Recently Kweku Adoboli was convicted of two counts of fraud and sentenced to seven years in prison. Now the bank has to stomach the consequences as regulators step in. The FSA has fined UBS almost £30m for failings related to these losses which is a massive blow to the bank’s finances, especially considering it’s the third largest fine the regulator has imposed in its history. What is most alarming is that this crisis could have been avoided had an IT system, designed to protect the bank against unauthorised trading, done what it was supposed to do.

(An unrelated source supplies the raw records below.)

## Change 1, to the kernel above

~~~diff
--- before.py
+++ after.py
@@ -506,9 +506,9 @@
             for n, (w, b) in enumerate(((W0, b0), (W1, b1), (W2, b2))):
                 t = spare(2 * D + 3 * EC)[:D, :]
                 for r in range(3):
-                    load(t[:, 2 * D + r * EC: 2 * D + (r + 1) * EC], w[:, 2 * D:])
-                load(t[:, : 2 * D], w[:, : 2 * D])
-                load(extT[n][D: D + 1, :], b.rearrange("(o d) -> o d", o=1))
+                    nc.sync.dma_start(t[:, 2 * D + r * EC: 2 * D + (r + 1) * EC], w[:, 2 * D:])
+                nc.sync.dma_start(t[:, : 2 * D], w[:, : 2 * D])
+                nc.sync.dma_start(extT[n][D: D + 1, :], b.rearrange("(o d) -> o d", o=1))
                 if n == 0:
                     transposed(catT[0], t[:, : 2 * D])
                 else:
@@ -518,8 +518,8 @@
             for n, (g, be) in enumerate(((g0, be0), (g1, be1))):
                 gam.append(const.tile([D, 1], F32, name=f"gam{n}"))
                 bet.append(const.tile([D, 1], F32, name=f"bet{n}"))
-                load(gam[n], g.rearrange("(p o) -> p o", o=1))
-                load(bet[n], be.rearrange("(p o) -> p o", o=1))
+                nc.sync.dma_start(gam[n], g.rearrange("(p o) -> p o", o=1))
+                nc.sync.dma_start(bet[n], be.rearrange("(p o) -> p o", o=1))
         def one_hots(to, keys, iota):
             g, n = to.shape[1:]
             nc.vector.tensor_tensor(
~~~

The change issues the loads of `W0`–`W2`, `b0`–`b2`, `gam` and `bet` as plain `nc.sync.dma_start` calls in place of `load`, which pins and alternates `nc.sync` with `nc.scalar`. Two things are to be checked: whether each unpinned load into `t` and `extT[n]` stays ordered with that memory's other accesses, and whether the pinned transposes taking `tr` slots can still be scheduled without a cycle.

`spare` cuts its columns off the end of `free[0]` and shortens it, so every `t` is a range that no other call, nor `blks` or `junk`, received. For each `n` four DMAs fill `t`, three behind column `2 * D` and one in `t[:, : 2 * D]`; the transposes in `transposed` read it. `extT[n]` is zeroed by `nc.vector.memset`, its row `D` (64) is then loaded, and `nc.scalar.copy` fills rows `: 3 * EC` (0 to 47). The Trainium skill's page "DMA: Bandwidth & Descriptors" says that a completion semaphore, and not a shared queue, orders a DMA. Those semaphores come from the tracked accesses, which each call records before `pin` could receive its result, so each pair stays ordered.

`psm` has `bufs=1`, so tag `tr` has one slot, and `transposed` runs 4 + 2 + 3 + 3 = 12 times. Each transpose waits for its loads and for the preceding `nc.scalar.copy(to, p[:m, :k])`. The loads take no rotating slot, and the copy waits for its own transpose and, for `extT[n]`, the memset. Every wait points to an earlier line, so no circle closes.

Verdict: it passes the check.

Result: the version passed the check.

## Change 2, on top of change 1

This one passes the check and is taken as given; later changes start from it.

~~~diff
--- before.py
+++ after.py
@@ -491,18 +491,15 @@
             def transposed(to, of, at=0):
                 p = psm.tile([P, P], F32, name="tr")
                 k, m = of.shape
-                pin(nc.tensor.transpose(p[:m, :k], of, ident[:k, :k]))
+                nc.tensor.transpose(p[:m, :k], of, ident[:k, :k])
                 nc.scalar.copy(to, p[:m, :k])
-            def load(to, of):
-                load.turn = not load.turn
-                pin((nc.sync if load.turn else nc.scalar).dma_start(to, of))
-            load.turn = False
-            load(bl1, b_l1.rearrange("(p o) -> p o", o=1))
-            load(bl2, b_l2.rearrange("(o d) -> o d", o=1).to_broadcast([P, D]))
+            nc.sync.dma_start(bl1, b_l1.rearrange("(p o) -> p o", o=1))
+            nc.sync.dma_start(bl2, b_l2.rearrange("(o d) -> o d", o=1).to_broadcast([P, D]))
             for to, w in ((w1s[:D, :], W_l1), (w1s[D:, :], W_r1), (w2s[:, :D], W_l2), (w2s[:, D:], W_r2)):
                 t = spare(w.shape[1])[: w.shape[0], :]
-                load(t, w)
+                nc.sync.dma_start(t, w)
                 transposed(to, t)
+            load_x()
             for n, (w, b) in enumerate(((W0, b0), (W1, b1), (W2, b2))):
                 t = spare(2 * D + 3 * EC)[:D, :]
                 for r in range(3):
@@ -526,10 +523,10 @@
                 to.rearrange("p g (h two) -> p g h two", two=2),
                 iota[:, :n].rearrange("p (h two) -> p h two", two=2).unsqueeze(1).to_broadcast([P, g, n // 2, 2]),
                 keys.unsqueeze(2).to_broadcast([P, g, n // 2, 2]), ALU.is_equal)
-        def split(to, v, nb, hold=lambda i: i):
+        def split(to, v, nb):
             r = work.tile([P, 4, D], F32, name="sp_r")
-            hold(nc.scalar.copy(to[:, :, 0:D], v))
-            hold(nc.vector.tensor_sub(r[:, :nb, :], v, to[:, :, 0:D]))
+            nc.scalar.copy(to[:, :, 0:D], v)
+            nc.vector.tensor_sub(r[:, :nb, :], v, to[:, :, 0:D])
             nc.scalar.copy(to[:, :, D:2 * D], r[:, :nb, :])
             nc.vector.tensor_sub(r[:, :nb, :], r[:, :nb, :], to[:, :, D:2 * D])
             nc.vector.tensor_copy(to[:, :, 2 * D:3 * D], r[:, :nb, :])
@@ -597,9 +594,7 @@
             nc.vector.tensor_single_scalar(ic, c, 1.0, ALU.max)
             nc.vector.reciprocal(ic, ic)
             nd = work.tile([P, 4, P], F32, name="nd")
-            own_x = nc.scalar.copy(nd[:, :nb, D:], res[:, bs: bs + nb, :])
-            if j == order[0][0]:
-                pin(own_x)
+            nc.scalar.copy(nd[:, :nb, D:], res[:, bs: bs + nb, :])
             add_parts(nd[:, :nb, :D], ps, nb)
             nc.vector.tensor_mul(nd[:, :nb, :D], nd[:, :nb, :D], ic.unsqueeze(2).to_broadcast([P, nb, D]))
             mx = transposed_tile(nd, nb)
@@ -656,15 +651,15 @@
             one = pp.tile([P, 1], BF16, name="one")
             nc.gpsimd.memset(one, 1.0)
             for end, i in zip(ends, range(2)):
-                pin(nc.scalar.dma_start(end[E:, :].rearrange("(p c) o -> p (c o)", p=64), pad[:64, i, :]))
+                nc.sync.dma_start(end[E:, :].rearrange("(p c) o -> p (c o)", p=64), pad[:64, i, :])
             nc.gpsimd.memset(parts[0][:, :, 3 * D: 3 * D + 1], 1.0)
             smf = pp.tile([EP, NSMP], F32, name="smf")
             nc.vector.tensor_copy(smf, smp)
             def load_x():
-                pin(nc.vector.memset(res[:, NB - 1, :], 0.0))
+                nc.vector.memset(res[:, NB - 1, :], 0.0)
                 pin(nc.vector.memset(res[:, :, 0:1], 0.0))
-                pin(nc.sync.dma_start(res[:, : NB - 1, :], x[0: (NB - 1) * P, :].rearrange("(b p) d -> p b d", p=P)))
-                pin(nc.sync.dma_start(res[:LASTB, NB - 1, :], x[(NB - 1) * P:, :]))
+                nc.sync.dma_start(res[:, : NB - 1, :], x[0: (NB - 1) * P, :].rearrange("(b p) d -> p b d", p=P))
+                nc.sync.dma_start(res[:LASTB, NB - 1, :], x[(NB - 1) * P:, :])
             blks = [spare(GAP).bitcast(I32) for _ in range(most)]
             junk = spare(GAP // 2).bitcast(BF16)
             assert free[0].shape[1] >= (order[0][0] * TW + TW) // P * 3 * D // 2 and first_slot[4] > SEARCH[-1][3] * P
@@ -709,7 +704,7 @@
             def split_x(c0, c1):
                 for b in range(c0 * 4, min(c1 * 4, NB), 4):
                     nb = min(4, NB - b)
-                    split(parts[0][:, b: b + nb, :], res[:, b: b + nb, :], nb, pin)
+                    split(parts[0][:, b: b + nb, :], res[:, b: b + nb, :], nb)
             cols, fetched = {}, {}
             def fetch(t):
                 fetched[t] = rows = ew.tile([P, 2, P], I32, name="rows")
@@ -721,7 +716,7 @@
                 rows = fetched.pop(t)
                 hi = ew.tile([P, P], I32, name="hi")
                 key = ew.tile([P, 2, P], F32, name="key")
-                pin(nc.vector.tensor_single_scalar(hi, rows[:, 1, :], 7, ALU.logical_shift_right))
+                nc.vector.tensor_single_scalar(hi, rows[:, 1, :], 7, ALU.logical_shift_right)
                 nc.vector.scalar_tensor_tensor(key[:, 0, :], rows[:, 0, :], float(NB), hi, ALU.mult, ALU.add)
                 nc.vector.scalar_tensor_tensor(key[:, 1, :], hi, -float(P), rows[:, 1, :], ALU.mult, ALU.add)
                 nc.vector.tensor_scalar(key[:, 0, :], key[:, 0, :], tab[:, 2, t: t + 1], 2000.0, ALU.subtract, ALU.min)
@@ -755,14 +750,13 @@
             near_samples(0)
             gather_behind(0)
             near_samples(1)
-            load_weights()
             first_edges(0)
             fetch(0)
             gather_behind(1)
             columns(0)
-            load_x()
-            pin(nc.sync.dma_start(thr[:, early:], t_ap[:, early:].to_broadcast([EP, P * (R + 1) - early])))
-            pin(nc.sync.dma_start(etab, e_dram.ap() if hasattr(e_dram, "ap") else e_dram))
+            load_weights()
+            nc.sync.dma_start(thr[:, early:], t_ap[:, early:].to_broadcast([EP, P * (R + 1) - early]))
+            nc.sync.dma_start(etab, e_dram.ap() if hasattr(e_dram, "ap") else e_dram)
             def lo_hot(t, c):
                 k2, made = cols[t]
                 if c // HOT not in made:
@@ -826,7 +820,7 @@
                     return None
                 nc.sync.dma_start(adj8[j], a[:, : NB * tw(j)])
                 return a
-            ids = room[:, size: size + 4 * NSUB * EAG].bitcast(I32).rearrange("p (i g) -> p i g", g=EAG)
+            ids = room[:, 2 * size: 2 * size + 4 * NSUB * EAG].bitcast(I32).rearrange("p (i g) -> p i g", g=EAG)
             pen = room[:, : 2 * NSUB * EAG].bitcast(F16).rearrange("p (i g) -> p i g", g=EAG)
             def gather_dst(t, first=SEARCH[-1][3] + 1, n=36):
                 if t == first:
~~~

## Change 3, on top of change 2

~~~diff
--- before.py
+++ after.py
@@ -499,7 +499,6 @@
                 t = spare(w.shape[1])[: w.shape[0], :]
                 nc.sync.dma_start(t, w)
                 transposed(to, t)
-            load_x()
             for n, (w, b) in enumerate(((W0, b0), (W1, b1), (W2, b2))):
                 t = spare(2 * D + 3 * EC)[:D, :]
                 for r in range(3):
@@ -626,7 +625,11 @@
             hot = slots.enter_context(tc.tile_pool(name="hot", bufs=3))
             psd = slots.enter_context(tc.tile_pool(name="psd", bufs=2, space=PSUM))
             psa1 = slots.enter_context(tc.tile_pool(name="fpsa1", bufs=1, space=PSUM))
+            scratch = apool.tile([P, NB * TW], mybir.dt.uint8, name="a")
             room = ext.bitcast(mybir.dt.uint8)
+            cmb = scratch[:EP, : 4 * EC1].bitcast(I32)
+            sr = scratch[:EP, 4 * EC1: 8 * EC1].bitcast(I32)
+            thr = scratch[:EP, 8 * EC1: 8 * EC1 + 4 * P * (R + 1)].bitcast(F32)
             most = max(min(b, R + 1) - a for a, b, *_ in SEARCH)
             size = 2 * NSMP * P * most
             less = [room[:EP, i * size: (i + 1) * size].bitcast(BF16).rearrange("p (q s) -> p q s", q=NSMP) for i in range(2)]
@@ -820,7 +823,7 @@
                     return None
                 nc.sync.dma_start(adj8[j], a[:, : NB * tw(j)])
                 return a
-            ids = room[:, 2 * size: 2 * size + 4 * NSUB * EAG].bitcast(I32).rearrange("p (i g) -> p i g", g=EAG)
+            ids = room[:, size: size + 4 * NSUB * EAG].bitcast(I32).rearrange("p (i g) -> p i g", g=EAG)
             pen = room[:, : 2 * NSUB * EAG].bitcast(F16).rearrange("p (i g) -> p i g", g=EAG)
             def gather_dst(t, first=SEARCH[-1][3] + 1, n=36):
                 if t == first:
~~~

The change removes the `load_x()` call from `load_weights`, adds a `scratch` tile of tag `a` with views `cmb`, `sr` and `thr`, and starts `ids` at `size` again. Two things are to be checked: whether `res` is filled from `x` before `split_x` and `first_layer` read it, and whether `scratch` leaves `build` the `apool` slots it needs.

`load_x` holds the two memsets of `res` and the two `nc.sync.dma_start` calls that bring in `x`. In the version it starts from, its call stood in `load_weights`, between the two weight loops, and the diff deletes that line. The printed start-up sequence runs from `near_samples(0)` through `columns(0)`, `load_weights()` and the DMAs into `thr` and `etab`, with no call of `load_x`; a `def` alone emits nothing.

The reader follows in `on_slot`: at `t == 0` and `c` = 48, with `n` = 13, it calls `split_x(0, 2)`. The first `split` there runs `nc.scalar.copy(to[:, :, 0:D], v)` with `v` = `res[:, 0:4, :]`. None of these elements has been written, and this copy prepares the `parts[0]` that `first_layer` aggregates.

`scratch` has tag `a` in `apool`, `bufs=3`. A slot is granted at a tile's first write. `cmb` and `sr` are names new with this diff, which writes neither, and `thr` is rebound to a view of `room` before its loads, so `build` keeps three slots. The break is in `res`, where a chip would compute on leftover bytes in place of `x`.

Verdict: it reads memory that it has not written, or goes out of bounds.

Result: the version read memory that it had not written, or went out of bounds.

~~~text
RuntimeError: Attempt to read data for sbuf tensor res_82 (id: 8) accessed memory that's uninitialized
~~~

After all the high profile episodes in recent years, it is alarming that rogue trading is still alive in a highly regulated market. Perhaps the most infamous rogue trader of all was Nick Leeson, who lost Barings Bank over £800m in unauthorised trading in 1995. In 2008, Jerome Kerviel, a rogue trader who cost French bank Société Générale £3.6bn, used computer passwords belonging to others, and his experience of the controls placed on traders by the back office, to dabble billions on high-risk trades.
“Seriously defective” were the words used by the FSA to describe the systems and controls supporting Mr Adoboli’s desk. The FSA reported the computerised system operated by UBS to assist in risk management was insufficient in reducing the risk of unauthorised trading. The idea that an electronic system which was created to identify exactly the type of trading Mr Adoboli excelled in, failed to work, reflects badly on the financial activities of the whole bank. Had it been running smoothly, management would have flagged up Mr Adoboli’s unauthorised trades and excessive risk-taking as soon as it began.

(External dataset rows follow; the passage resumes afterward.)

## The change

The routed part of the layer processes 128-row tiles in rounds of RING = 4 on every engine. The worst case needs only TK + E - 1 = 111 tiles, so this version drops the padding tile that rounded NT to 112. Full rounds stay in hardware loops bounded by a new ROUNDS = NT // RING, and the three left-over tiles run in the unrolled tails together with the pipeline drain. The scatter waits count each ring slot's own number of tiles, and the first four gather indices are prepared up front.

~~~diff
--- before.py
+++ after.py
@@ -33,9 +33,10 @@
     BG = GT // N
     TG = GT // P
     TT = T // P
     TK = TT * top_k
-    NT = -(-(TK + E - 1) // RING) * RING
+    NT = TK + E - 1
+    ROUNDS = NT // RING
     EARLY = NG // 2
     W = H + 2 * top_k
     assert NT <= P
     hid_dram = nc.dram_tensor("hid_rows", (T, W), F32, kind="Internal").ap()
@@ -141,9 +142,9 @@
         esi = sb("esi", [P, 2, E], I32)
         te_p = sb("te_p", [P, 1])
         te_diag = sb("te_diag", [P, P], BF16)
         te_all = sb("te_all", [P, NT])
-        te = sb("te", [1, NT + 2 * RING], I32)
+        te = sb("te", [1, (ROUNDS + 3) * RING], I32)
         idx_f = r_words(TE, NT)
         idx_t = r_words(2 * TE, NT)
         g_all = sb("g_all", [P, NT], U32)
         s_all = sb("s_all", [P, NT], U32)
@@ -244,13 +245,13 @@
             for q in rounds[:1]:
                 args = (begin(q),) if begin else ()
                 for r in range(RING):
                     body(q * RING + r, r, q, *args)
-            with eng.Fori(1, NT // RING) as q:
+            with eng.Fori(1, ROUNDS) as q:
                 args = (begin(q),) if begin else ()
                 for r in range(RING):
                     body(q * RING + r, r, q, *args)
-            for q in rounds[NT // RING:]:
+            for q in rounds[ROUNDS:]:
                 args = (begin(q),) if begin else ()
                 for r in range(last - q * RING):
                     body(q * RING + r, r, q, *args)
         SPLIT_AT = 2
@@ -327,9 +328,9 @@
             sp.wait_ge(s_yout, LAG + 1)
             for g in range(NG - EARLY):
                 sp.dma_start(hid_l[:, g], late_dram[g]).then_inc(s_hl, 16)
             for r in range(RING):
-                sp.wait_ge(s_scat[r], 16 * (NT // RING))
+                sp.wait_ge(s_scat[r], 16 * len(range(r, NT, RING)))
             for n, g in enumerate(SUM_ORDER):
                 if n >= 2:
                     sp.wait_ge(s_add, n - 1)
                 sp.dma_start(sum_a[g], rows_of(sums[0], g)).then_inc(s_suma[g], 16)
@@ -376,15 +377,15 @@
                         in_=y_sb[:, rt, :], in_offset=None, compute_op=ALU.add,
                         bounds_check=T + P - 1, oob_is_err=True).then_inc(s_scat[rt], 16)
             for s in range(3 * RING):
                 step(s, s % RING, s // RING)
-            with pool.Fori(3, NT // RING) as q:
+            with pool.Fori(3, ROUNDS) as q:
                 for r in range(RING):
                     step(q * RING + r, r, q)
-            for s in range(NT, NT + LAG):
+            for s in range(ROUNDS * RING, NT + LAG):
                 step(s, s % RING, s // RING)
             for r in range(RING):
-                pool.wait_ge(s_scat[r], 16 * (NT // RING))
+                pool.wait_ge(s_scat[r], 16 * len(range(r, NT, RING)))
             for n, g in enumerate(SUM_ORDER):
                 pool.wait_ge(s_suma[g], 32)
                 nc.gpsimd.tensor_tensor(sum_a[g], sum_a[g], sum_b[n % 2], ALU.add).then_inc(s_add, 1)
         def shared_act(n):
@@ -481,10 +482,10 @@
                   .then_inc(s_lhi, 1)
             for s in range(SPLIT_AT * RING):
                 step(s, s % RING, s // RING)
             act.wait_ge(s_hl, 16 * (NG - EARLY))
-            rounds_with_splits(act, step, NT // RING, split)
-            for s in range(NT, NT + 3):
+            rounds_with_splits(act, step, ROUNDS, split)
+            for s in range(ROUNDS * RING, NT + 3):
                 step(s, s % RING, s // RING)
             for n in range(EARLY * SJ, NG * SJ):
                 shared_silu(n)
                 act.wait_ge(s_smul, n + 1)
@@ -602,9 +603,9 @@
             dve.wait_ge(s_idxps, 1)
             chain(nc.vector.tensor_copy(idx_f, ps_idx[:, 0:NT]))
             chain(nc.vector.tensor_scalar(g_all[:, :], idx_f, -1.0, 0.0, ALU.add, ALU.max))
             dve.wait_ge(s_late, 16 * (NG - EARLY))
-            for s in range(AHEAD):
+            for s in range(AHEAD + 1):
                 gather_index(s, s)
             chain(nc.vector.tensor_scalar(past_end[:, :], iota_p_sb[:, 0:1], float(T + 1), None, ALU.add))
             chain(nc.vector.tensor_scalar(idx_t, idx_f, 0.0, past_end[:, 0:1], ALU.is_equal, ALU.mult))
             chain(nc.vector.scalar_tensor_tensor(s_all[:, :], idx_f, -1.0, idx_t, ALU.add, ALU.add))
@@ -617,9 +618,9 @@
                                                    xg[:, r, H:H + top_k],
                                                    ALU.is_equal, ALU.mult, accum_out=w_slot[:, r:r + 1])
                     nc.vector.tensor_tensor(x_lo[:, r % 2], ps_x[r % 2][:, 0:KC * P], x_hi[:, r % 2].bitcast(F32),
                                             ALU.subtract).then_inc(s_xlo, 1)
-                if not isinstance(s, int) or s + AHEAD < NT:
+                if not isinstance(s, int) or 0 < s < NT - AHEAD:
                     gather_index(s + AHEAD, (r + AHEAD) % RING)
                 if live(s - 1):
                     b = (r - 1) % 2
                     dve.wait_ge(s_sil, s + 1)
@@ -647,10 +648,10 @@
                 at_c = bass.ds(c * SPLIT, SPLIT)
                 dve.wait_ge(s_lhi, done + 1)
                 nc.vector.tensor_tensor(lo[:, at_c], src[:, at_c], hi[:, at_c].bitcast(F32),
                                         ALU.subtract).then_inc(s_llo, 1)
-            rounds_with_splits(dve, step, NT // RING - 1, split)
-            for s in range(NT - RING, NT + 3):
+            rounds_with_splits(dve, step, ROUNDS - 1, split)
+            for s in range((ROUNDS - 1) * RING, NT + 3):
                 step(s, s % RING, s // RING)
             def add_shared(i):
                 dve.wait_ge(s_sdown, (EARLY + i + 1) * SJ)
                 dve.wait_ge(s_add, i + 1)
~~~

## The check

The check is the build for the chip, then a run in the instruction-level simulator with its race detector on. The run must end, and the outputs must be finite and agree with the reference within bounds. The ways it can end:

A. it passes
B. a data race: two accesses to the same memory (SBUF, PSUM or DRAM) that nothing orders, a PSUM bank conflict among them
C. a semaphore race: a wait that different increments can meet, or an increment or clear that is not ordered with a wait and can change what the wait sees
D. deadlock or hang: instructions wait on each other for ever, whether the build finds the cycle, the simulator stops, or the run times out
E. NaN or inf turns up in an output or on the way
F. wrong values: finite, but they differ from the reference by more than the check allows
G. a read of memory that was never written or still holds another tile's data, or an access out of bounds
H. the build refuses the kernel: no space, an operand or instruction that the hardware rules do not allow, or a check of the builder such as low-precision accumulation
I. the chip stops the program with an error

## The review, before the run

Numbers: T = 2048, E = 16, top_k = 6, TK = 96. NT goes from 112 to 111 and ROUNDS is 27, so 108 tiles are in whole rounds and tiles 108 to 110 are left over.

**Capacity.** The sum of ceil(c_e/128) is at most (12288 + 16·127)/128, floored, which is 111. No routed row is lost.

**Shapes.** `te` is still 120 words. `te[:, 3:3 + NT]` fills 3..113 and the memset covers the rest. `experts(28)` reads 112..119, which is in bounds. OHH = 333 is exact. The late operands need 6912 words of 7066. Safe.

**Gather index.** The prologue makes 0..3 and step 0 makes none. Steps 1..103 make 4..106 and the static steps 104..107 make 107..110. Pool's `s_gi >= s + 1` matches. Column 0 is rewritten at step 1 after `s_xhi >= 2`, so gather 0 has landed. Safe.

Also concerning is the revelation that Mr Adoboli was left largely unsupervised and had an easy game to play in exceeding the limits. By not noticing the increasing revenue of the desk, UBS simply failed to manage the risks surrounding his activity. Did UBS bankers turn a blind eye?
One thing is certain: UBS did not respond to risk in the right away. With an absence of tight technological controls embedded on the desk and strict processes, it appears a relatively junior trader was able to take on substantial, unsafe market positions resulting in excessive risk taking.
The incident has unleashed the floodgates of speculation on operational risks, swamping the financial services sector with further regulatory problems to battle with. It isn’t good news for the wider financial climate, with banks already walking on egg shells. Focus must turn to the fact that many banks have ancient IT systems, often making it hard for internal data to be collected and for fraudulent activity to be uncovered. Failure to do so highlights the need for banks to constantly monitor and upgrade their fraud systems and computer software.
On any scale, failure to manage risk properly can cause systemic harm and bring powerful financial organisations to their knees. In future, to prevent a storm from sweeping across the trading floor, better security and risk protection must be set in place. This case shows the harm that inadequate computing software can have, and the potential dangers that can arise when control malfunctions let deficiencies exist in a bank’s regulatory landscape.